MEMORANDUM OPINION AND ORDER
THIS MATTER comes before the Court on Motion to Exclude Witness Joseph Otero Testimony, filed March 22, 2018 (Doc. 2141)(“Motion”). In the Motion, Defendant Christopher Chavez asserts that, “[o]n March 21, 2018, FBI Special Agent Leysha Lopez Recci interviewed Joseph Otero,” which “produced an FBI 302” that “was entered on March 22, 2018,” but was not provided to Chavez until April 12, 2018. Motion at 2. Chavez contends that “[t]he contents of the 302 were statements heretofore not previously attributable to any 302, state investigative report or transcript from any hearing.” Motion at 2. Chavez reproduces, in his Motion, the portion of the Otero 302 that he finds objectionable:
GARZA was killed pretty early in the morning, around the time that the cell[s] were unlocked. Christopher CHAVEZ aka “Critter,” Eugene MARTINEZ, and Allen PATTERSON, aka “Trigger,” killed GARZA. When OTERO looked into GARZA'S cell, CHAVEZ was Holding [sic] GARZA and strangling him, and MARTINEZ and PATTERSON were attacking him too. GARZA was killed because he was a member of Los Carnales gang. OTERO did not agree with this. OTERO was never a member of the SNM, however he was sometimes seen as one of them because he was housed with SNM members. To this day, OTERO remembers the look on GARZA's face as if begging for help.

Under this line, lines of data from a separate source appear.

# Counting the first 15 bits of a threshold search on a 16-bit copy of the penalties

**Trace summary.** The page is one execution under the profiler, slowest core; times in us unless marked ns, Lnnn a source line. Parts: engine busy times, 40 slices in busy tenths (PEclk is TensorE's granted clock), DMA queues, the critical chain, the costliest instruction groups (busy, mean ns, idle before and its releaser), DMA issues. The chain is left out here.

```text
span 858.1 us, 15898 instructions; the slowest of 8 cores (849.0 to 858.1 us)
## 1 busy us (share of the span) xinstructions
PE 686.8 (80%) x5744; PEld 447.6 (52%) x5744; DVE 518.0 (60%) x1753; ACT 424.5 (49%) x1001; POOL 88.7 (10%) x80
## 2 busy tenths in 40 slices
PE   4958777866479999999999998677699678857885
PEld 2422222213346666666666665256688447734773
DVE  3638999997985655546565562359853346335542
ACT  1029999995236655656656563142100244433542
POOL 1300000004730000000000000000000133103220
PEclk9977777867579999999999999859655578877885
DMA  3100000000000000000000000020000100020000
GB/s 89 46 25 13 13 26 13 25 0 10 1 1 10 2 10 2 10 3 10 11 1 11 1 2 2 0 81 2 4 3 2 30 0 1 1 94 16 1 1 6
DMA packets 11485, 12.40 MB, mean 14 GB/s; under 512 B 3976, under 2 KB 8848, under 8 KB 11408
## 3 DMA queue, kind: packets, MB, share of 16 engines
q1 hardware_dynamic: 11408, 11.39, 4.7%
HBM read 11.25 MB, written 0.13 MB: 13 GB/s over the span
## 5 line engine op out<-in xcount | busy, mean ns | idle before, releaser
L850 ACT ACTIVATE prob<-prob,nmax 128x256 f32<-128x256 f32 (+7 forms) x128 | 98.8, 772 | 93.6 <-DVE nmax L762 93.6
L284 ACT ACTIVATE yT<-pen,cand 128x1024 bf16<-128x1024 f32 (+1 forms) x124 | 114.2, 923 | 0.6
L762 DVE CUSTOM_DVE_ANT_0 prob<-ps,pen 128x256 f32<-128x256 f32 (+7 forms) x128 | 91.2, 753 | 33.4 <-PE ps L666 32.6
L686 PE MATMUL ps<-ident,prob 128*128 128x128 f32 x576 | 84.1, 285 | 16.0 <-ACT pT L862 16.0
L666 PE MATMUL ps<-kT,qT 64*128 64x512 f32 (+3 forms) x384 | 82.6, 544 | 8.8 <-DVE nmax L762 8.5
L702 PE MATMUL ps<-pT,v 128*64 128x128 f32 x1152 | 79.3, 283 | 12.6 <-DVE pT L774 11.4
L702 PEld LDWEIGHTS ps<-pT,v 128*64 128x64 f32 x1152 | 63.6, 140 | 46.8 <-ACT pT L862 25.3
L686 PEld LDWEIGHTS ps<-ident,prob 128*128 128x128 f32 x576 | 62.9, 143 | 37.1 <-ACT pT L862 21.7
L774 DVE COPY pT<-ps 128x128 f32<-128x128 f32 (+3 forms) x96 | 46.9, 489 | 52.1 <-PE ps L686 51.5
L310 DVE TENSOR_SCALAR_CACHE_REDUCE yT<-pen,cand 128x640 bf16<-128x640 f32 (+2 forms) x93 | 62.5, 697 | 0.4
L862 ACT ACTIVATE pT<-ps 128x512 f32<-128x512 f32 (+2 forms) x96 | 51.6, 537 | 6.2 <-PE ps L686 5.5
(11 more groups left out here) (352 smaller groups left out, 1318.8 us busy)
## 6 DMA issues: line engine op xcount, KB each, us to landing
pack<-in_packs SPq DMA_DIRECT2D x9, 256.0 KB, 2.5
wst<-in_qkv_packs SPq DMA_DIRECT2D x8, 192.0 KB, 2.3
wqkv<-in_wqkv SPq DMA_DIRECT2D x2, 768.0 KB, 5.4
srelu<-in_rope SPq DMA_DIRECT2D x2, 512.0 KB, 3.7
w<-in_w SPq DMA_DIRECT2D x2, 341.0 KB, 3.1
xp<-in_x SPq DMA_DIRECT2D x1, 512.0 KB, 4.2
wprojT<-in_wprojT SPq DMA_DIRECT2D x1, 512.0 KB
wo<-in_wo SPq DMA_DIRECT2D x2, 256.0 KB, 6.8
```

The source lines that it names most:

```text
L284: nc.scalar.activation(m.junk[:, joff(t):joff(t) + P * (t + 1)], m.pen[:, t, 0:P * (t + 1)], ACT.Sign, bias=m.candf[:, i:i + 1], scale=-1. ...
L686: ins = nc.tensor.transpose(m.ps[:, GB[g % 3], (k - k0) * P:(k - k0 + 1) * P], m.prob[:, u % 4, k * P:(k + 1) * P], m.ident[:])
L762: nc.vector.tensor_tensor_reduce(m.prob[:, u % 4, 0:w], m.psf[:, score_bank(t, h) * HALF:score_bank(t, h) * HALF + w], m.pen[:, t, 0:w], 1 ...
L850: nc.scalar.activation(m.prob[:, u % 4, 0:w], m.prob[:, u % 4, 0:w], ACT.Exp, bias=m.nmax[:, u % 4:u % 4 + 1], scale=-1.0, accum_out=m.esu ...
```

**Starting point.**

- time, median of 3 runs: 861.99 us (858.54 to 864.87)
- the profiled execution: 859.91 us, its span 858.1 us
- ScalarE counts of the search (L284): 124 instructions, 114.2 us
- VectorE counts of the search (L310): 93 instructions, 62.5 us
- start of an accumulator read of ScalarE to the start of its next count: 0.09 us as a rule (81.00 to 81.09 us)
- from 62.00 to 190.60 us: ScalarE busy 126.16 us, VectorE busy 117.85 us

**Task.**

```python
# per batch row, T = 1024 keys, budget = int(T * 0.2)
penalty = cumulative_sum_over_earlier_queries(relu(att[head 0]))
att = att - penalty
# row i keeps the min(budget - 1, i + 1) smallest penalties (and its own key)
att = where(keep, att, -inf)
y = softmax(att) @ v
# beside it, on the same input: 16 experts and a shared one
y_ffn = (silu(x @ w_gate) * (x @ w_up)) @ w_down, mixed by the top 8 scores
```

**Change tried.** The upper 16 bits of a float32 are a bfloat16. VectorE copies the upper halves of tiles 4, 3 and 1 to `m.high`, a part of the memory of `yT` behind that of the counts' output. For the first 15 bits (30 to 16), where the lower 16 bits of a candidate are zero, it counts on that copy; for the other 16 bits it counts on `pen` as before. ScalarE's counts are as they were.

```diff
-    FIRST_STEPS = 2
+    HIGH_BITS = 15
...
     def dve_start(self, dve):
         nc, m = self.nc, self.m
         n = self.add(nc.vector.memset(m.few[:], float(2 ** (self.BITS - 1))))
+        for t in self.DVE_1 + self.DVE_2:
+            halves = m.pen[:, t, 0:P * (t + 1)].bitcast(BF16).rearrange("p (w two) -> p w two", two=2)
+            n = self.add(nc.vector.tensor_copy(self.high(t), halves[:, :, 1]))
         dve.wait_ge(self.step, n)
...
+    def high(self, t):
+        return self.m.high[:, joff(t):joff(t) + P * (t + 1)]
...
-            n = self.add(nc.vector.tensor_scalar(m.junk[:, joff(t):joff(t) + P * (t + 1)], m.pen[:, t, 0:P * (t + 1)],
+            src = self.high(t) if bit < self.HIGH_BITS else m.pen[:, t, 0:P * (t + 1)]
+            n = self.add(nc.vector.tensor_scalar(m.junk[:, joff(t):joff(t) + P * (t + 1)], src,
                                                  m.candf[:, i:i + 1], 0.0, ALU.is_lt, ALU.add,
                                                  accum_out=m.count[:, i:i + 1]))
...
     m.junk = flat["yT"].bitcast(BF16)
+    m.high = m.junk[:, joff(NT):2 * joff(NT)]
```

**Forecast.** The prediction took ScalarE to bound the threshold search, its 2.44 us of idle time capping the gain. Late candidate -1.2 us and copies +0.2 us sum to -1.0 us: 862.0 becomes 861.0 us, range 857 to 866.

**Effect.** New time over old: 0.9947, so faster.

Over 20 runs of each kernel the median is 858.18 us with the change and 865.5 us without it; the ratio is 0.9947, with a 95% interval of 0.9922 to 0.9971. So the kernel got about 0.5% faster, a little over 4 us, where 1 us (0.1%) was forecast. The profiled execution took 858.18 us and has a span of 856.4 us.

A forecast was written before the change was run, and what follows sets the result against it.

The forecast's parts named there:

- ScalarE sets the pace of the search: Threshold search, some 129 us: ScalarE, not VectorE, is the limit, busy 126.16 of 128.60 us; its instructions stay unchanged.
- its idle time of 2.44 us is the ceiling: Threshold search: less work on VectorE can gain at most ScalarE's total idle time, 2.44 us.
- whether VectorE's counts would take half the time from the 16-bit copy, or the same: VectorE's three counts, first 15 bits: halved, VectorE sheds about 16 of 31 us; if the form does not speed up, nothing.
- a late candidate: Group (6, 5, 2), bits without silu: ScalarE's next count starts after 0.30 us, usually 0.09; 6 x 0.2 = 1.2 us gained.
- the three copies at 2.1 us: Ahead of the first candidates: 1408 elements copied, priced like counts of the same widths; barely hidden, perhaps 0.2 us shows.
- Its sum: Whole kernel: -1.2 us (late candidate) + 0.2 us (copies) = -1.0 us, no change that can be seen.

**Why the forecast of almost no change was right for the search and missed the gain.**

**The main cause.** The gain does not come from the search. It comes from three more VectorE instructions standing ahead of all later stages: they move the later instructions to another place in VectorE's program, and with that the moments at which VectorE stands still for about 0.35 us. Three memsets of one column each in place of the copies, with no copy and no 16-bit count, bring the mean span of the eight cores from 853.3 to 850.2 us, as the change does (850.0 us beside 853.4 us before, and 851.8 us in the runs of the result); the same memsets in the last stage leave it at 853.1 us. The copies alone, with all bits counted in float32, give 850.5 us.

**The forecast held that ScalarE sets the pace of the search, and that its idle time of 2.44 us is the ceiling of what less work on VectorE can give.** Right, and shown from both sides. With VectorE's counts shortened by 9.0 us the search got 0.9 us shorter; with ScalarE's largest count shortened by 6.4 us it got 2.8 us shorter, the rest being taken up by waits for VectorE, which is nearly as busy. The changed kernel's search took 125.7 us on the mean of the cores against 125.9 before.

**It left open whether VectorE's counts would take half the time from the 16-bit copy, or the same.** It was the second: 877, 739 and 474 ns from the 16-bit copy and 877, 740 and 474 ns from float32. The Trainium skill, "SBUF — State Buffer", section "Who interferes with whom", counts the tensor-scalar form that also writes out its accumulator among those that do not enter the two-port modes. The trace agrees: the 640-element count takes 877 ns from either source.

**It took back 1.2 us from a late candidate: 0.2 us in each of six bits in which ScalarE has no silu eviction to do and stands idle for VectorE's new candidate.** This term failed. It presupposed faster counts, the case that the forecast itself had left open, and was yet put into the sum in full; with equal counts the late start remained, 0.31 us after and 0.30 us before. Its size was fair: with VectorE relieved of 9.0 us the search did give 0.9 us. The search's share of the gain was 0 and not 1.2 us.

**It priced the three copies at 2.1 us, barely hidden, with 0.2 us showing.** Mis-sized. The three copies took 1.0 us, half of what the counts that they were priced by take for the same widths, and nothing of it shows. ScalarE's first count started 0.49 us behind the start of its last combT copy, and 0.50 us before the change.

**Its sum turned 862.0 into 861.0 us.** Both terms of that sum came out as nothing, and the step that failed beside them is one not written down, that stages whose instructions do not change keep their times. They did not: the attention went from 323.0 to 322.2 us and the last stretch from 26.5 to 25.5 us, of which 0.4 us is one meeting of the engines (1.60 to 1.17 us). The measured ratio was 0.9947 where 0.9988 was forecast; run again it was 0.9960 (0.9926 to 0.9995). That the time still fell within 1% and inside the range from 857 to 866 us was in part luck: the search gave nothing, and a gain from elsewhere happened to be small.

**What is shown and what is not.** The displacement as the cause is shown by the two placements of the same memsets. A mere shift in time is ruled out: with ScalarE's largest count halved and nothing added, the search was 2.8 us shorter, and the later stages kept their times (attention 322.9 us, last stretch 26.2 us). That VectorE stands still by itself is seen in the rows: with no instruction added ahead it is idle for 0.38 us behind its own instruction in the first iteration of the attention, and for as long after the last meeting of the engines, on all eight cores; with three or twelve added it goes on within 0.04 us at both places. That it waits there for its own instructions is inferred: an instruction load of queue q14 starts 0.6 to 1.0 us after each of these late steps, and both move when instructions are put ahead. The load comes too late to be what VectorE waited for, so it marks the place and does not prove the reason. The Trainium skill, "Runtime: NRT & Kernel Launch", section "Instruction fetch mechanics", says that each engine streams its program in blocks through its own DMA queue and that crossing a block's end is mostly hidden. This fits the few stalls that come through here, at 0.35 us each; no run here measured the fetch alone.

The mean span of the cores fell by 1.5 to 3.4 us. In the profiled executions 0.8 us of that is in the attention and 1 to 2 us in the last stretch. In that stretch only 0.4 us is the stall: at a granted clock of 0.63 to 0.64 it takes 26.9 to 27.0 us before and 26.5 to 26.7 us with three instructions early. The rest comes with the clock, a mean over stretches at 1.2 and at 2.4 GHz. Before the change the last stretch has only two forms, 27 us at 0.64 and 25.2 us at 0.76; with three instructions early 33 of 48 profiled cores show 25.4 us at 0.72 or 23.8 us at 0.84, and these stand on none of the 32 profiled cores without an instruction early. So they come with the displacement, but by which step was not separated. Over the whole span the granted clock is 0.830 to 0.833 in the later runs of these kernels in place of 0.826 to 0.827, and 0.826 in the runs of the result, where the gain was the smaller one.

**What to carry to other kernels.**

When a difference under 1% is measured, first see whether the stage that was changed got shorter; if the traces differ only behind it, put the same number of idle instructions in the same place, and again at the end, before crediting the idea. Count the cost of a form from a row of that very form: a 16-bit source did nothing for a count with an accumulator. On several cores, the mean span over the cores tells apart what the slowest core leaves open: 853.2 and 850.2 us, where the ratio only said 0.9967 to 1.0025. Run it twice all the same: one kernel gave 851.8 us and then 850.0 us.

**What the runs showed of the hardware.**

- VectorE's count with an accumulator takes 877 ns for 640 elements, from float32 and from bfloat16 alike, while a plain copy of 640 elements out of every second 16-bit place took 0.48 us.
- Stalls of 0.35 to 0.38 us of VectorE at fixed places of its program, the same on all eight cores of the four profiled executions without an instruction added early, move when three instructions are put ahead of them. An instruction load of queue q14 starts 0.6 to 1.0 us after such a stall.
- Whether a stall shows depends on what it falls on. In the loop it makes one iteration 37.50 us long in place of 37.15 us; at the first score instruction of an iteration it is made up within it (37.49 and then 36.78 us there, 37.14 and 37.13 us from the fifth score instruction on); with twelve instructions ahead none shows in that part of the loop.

Motion at 2 (quoting DeLeon 61816-61817). Chavez argues that Plaintiff United States of America's April 12, 2018 disclosure violated the Court's March 26, 2018, deadline for disclosure under the Jencks Act, 18 U.S.C. § 3500,1 so he “proposes the Court prohibit and preclude Joseph Otero to testify consistent with the contents of the aforementioned FBI 302.” Motion at 3.2
Prohibiting Otero to testify about the matters that the Otero 302 contains, however, is not an appropriate remedy for the Otero 302's delayed disclosure. The United States complied with the Jencks Act even if it did not comply with the Jencks deadline to which it agreed -- March 26, 2018 -- because it produced the Otero 302 before Otero completed testifying on direct examination. See 18 U.S.C. § 3500(b). Consequently, the Jencks Act's draconian remedial provision -- which states that, in the event of a Jencks Act violation, “the court shall strike from the record the testimony of the witness, and the trial shall proceed unless the court in its discretion shall determine that the interests of justice require that a mistrial be declared” -- does not apply. 18 U.S.C. § 3500(d). Further, the United States Court of Appeals for the Tenth Circuit has declared that, notwithstanding the Jencks Act's mandatory phrasing, “[t]he Jencks Act does not require a striking of testimony or the declaring of a mistrial for every failure to comply.” United States v. Heath, 580 F.2d 1011, 1019 (10th Cir. 1978). Instead, “[t]he remedy or sanction in each instance is for the trial court to impose.” United States v. Heath, 580 F.2d at 1019. “Courts have found that late disclosure caused no prejudice in instances where an opportunity for full cross-examination had been provided and where the trial court found no bad faith on the prosecutor's part.” United States v. Heath, 580 F.2d at 1019.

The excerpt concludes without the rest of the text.